Mateo 12:9 Saliendo de allí, entró en la sinagoga.
Mateo 12:10 Había allí un hombre cuya mano estaba paralizada. Le preguntaron a Jesús: «¿Es lícito curar en sábado?», para poder acusarlo.
Mateo 12:11 Y les dijo: «¿Qué hombre de entre vosotros tiene una oveja, si esta cae en un pozo en sábado, no la tomará y la sacará?
Mateo 12:12 “¡Cuánto más valioso es, pues, un hombre que una oveja!
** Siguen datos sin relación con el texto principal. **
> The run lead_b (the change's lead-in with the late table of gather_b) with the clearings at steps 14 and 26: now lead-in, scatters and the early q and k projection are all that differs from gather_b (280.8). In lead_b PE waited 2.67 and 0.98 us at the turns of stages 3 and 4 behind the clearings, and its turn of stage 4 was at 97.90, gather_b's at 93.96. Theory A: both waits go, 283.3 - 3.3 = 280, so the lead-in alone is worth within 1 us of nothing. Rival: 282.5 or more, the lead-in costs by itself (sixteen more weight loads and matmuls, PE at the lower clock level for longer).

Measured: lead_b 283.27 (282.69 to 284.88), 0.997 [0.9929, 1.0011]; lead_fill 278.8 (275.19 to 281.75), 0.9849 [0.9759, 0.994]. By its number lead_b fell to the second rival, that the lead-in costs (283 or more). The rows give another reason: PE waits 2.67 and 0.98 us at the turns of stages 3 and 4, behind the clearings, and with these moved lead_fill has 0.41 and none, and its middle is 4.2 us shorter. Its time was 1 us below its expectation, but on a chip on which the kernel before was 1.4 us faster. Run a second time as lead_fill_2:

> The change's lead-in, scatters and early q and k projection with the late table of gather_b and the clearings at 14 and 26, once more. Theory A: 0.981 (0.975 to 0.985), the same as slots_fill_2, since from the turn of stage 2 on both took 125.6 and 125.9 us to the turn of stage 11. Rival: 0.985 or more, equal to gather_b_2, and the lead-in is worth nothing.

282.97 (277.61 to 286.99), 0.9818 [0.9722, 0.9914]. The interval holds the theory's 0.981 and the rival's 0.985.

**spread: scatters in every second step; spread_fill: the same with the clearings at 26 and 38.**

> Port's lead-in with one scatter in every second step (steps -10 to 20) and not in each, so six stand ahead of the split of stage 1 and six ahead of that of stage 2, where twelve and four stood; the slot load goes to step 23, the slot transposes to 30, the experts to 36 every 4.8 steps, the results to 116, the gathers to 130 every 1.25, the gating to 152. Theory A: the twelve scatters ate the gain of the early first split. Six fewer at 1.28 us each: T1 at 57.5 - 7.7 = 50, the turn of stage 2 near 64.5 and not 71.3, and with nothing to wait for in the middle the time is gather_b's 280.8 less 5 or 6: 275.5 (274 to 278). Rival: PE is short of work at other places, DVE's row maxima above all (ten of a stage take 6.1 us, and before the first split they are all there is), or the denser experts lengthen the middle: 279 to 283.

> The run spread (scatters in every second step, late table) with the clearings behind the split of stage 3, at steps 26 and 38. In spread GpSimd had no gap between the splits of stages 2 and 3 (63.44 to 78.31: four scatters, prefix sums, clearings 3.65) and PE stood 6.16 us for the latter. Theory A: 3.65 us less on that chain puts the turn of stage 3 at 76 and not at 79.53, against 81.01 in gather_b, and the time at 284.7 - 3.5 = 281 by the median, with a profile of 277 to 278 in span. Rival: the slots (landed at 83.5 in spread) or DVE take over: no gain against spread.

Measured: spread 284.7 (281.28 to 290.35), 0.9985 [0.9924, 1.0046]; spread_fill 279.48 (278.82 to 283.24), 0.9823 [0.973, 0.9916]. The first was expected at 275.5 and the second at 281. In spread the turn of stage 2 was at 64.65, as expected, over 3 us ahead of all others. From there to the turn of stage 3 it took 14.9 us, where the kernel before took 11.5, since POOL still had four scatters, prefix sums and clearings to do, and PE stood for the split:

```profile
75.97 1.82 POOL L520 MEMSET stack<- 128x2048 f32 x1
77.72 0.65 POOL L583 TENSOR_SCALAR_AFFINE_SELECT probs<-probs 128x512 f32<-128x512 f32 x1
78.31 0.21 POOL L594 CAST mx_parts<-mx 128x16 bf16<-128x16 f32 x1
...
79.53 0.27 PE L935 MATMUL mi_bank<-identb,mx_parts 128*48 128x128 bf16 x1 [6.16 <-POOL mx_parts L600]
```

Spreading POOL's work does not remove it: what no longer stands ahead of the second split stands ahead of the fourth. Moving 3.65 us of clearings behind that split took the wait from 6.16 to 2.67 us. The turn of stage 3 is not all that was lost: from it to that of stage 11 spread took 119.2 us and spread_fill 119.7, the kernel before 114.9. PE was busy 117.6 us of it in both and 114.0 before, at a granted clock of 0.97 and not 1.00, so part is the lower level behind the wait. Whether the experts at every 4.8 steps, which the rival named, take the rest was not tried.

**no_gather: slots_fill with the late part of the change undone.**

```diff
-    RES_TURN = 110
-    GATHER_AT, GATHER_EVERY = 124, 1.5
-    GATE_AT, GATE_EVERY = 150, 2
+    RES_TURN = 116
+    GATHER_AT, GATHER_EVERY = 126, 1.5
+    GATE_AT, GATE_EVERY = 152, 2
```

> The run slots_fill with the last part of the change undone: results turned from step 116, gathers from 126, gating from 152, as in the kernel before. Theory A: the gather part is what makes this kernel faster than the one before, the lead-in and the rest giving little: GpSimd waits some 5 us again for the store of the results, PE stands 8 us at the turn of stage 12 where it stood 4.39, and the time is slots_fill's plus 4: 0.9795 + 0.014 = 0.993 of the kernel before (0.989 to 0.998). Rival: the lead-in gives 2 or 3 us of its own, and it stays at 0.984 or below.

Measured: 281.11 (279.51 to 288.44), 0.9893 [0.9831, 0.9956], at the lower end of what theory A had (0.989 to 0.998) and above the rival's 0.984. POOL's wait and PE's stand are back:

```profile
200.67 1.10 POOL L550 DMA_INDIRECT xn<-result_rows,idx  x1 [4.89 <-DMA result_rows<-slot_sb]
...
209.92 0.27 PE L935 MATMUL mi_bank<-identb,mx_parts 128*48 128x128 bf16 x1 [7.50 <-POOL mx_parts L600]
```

Así que, es lícito hacer el bien en sábado.”
Mateo 12:13 Entonces le dijo al hombre: «¡Extiende tu mano!». Él la extendió, y quedó como nueva, igual que la otra.
Mateo 12:14 Pero los fariseos salieron y conspiraron contra él, para ver cómo podrían destruirlo.
  • Al comenzar este capítulo, mencioné que Mateo ha recopilado varios ejemplos de sábados de entre muchos que ocurrieron en Galilea.
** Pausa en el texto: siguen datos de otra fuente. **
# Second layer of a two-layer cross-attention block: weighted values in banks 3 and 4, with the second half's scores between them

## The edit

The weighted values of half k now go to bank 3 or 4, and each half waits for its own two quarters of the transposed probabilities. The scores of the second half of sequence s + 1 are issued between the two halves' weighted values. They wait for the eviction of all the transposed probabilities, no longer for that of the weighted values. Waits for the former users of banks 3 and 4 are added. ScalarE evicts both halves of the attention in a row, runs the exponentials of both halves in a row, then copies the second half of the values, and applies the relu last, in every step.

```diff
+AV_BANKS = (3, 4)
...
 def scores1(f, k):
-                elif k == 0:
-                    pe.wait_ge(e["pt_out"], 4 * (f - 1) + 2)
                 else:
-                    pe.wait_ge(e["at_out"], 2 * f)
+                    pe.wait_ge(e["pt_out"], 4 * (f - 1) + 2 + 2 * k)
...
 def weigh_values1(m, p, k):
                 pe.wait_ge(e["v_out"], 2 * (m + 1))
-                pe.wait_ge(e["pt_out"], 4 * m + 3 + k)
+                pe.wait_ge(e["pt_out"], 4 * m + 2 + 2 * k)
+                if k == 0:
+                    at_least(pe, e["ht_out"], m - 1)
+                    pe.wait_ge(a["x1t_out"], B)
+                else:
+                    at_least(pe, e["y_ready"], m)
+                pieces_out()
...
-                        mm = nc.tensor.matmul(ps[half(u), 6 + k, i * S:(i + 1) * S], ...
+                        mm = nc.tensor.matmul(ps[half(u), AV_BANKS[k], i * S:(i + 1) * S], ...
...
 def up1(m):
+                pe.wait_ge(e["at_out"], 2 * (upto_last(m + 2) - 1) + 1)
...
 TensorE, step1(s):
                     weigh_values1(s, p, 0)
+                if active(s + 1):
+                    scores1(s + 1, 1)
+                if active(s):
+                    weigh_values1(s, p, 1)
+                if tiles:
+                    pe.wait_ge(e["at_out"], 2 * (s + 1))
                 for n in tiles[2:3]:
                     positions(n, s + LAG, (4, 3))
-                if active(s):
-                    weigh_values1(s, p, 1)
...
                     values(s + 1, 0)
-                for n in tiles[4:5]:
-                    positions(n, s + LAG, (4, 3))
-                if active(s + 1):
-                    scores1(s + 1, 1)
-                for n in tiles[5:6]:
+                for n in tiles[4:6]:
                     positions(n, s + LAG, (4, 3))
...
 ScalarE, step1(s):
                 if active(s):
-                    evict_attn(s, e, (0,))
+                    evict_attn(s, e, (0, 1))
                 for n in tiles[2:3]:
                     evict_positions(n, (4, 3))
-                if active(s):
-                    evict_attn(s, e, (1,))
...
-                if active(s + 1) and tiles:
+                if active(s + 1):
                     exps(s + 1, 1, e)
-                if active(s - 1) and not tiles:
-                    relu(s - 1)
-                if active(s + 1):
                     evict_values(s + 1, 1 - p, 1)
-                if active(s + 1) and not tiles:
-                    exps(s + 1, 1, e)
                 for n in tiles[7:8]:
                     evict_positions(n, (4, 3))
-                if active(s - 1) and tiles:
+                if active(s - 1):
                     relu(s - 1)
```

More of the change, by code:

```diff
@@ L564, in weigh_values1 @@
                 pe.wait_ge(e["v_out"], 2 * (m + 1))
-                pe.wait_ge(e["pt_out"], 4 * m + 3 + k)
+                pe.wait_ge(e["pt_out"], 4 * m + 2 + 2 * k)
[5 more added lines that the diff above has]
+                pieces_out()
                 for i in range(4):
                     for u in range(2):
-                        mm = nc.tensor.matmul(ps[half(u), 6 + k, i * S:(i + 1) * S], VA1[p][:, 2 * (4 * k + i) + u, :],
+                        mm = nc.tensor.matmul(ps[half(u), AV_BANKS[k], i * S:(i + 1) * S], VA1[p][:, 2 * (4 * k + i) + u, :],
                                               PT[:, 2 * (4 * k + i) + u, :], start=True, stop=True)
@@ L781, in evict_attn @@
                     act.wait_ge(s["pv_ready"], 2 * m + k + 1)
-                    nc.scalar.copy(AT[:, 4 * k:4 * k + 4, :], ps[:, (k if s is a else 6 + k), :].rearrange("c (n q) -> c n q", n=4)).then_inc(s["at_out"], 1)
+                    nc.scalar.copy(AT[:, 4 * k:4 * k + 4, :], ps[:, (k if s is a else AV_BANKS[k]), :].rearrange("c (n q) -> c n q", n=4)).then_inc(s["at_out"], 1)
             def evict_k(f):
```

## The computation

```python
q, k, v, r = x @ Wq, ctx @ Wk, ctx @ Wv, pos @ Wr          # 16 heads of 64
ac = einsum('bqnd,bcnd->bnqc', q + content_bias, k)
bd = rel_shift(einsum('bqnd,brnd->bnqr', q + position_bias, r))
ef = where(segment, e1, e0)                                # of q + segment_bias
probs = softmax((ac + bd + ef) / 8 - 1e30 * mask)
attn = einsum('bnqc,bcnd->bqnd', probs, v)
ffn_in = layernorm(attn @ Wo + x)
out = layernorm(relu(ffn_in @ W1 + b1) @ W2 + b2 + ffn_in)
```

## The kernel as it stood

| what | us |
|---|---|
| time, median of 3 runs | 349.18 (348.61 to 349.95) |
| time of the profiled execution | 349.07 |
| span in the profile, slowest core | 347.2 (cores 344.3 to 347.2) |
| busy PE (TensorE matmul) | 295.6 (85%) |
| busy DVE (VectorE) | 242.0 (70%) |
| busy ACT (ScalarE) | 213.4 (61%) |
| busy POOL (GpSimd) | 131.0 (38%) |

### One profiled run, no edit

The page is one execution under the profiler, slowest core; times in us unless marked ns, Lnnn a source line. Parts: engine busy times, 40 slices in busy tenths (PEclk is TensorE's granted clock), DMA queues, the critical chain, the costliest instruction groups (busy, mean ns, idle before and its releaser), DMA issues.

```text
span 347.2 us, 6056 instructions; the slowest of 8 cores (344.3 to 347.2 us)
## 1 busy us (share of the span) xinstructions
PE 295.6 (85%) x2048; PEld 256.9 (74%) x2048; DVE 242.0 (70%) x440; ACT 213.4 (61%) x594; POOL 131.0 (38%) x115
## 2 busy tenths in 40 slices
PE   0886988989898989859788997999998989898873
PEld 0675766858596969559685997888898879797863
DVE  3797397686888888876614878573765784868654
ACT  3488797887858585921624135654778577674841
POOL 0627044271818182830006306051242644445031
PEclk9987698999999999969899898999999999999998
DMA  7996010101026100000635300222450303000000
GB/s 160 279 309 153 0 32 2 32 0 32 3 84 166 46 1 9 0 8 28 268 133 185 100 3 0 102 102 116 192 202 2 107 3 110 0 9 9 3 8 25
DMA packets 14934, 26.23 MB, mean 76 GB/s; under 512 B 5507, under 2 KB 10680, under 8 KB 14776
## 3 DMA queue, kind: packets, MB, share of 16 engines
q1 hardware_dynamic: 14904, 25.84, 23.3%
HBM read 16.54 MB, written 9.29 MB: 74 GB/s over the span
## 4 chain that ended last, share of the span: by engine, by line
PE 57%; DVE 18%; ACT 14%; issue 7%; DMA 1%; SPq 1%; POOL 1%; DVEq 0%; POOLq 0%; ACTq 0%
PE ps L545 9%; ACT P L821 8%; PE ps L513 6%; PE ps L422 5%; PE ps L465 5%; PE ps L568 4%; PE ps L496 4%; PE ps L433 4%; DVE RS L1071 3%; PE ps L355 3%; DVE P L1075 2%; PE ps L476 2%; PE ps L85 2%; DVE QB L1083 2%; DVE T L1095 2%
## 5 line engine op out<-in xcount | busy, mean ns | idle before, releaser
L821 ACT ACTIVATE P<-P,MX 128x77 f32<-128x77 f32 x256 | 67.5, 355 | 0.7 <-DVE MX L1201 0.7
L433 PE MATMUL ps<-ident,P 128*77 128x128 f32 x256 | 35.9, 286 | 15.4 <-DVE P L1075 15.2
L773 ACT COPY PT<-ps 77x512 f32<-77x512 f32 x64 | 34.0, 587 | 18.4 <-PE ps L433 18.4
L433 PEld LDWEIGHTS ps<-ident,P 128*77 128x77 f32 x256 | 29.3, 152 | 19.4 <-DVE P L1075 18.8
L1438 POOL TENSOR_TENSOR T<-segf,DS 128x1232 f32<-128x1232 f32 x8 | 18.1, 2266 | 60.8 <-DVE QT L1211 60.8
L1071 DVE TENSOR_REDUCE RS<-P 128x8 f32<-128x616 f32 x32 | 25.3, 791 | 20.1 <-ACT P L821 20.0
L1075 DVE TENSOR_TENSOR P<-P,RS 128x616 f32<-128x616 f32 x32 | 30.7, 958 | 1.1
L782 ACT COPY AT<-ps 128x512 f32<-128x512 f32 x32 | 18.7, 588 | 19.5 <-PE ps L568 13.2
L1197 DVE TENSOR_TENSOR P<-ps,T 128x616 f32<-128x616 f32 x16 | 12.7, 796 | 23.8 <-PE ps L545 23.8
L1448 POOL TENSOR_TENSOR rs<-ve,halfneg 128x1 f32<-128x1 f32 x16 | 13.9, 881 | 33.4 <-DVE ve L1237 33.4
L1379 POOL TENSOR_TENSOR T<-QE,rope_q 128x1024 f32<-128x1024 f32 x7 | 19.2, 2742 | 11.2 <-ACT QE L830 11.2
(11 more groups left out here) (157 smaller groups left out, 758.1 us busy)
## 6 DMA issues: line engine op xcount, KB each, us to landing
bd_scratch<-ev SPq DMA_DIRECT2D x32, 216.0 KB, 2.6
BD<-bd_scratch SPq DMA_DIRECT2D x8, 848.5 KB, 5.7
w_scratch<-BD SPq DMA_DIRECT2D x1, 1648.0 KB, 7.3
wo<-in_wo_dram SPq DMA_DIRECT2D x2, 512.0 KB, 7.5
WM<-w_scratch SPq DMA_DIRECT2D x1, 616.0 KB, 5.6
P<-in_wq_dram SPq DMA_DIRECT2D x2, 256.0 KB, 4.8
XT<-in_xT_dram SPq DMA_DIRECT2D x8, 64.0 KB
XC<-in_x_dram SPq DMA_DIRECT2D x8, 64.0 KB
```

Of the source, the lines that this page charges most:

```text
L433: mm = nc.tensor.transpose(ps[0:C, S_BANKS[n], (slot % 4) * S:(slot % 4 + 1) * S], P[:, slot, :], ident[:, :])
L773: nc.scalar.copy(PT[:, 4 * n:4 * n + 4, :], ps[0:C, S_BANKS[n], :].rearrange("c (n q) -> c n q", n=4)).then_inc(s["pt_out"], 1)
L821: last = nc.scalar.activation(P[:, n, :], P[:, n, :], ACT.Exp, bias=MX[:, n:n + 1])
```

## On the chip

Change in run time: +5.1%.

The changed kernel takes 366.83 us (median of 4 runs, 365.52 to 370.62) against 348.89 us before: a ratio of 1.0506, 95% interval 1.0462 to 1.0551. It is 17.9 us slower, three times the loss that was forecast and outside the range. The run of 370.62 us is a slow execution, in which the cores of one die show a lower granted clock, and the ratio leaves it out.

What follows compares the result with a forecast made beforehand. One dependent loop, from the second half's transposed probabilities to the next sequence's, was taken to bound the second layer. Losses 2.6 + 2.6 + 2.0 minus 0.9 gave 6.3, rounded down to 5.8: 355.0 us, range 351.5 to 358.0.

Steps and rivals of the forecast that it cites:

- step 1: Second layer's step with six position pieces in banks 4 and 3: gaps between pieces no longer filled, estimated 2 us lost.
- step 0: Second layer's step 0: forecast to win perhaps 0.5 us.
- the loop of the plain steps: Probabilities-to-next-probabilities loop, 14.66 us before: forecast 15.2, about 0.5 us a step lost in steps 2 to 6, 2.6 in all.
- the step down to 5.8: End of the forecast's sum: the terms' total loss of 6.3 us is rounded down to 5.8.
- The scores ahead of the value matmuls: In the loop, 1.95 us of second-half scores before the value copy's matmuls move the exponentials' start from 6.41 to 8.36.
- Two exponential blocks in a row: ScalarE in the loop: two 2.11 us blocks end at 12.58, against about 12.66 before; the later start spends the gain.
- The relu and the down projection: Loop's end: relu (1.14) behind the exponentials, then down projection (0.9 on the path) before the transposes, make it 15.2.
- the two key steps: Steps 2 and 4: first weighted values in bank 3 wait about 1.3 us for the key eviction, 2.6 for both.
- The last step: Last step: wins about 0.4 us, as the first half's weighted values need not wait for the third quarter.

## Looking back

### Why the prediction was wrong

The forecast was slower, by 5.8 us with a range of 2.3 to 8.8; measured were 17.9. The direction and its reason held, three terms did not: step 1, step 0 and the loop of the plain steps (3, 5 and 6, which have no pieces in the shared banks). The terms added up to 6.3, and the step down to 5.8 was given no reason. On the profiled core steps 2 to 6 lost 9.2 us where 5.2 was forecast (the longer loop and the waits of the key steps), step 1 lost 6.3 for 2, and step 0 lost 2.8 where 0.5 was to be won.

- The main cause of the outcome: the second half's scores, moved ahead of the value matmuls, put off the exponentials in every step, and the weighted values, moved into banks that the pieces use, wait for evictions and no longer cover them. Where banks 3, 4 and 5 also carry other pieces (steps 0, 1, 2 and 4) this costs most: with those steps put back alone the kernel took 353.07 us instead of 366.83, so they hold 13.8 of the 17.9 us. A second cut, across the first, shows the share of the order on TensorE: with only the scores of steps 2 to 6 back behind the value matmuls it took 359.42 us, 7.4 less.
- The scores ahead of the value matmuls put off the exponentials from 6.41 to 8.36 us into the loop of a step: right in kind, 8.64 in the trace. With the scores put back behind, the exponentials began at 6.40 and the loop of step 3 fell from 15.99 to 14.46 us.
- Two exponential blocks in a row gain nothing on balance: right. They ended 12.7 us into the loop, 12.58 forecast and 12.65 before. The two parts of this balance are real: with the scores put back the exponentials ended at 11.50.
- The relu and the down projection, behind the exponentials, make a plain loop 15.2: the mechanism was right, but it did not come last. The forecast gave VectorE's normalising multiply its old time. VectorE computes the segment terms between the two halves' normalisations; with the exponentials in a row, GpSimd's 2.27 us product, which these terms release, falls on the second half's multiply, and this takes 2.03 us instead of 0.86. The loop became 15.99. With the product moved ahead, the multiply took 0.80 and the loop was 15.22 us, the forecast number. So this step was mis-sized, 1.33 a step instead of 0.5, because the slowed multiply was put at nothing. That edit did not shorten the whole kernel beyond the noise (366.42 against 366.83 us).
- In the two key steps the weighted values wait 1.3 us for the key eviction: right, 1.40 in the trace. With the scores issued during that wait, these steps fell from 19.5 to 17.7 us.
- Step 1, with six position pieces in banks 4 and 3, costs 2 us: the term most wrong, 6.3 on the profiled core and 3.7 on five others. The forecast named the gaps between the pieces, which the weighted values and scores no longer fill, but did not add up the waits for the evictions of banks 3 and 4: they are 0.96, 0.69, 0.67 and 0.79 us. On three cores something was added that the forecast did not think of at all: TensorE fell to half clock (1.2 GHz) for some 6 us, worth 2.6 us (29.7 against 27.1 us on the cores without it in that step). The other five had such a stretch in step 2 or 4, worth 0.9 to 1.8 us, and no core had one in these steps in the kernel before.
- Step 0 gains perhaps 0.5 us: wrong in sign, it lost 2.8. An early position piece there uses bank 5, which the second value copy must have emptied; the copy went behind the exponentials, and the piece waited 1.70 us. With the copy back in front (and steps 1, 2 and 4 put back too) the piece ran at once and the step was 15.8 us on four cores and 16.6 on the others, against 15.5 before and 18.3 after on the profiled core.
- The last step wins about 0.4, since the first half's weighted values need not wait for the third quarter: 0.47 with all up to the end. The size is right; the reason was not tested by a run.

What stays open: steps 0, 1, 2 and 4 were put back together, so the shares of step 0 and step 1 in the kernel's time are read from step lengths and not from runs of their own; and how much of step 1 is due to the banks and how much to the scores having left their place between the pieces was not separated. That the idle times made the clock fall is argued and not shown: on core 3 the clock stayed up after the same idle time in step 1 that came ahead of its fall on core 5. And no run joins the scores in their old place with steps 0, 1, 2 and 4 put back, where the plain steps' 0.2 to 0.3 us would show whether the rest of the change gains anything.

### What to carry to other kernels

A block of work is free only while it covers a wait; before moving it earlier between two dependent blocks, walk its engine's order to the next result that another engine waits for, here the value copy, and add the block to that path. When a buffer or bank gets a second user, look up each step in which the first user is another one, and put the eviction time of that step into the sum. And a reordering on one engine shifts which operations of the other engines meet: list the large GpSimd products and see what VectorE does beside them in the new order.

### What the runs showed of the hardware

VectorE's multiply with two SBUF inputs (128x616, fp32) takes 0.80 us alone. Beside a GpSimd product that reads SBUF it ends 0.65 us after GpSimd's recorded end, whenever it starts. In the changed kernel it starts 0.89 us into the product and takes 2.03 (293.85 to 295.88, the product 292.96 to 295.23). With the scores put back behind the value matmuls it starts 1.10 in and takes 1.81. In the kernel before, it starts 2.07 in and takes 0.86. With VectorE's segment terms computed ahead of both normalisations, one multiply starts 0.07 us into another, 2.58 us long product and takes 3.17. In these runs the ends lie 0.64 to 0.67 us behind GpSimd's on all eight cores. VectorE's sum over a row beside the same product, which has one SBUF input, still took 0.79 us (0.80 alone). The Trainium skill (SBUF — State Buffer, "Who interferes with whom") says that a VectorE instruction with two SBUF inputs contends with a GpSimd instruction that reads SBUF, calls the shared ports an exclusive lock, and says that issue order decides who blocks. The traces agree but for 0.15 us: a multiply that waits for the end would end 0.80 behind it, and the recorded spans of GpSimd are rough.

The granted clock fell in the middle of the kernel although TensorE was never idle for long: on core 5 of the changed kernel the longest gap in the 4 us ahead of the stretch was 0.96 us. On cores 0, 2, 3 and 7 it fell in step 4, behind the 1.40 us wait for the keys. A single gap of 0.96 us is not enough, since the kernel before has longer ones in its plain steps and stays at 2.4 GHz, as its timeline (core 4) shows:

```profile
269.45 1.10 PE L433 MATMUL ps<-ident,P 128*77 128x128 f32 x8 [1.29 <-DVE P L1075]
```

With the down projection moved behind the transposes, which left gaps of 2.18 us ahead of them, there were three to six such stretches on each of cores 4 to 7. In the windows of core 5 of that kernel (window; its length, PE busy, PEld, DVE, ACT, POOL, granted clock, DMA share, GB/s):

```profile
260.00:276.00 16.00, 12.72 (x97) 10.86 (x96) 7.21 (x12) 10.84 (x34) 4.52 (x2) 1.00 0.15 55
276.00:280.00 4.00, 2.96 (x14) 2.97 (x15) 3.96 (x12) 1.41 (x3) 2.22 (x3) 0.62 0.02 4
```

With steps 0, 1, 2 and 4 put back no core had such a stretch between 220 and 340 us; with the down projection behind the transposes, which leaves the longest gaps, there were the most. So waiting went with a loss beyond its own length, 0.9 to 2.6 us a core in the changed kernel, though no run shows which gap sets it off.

    • Quería ilustrar lo absurdas que eran las normas del sábado de los fariseos, pero también lo decidido que estaba Jesús a ignorarlas.

      • Nuestro segundo ejemplo tiene lugar en una sinagoga galilea, quizás la de Cafarnaúm.
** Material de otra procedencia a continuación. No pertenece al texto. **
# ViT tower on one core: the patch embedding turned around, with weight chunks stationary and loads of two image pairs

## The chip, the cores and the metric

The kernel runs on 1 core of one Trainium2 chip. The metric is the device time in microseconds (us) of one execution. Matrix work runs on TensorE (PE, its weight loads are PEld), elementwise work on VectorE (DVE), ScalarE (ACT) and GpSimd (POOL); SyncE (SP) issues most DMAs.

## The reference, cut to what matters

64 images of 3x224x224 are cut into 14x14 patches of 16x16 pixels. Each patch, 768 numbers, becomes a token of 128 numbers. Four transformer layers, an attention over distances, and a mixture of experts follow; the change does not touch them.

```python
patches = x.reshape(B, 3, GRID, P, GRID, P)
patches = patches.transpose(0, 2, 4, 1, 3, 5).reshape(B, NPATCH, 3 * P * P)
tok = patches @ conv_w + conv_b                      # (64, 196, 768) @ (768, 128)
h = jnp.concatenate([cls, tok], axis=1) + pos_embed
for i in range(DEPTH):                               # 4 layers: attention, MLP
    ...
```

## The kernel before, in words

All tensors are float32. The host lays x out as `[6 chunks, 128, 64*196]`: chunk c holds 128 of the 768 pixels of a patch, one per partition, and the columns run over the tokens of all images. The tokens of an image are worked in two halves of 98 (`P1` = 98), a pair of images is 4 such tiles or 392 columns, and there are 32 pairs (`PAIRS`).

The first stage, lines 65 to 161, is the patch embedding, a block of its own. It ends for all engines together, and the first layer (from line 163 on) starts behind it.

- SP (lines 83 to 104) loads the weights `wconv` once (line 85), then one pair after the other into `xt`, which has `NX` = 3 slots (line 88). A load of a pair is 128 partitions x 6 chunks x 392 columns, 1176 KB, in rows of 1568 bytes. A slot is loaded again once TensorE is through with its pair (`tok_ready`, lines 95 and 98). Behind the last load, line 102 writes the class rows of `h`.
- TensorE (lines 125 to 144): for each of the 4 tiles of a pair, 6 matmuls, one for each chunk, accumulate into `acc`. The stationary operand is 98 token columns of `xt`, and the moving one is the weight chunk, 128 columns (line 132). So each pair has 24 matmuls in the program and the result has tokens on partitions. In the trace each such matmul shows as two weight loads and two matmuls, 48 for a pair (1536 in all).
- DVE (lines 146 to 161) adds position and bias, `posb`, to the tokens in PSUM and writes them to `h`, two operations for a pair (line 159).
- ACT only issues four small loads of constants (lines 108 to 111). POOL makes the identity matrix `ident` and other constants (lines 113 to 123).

      • Durante nuestra estancia en Israel, nuestro grupo estuvo en esta sinagoga… probablemente en el mismo lugar donde Jesús pronunció estas palabras.

    • Y ese sábado, Jesús se encuentra con un hombre con una mano atrofiada, una deformidad que probablemente poseía desde su nacimiento.

      • Este tipo de enfermedad era peor de lo que parecía.

      • En aquella época, si un hombre no podía trabajar con sus manos, era prácticamente inútil y, por lo tanto, probablemente indigente.

      • Y el hecho de no poder trabajar ese día significó una vida de pobreza, inseguridad y estigma, ya que dependía de la caridad para subsistir.

    • La presencia de aquel hombre en la sinagoga ese día no fue una coincidencia.

      • Los judíos a menudo veían un defecto de nacimiento como una señal de que la persona estaba bajo el juicio de Dios debido al pecado de sus padres o a su propio pecado.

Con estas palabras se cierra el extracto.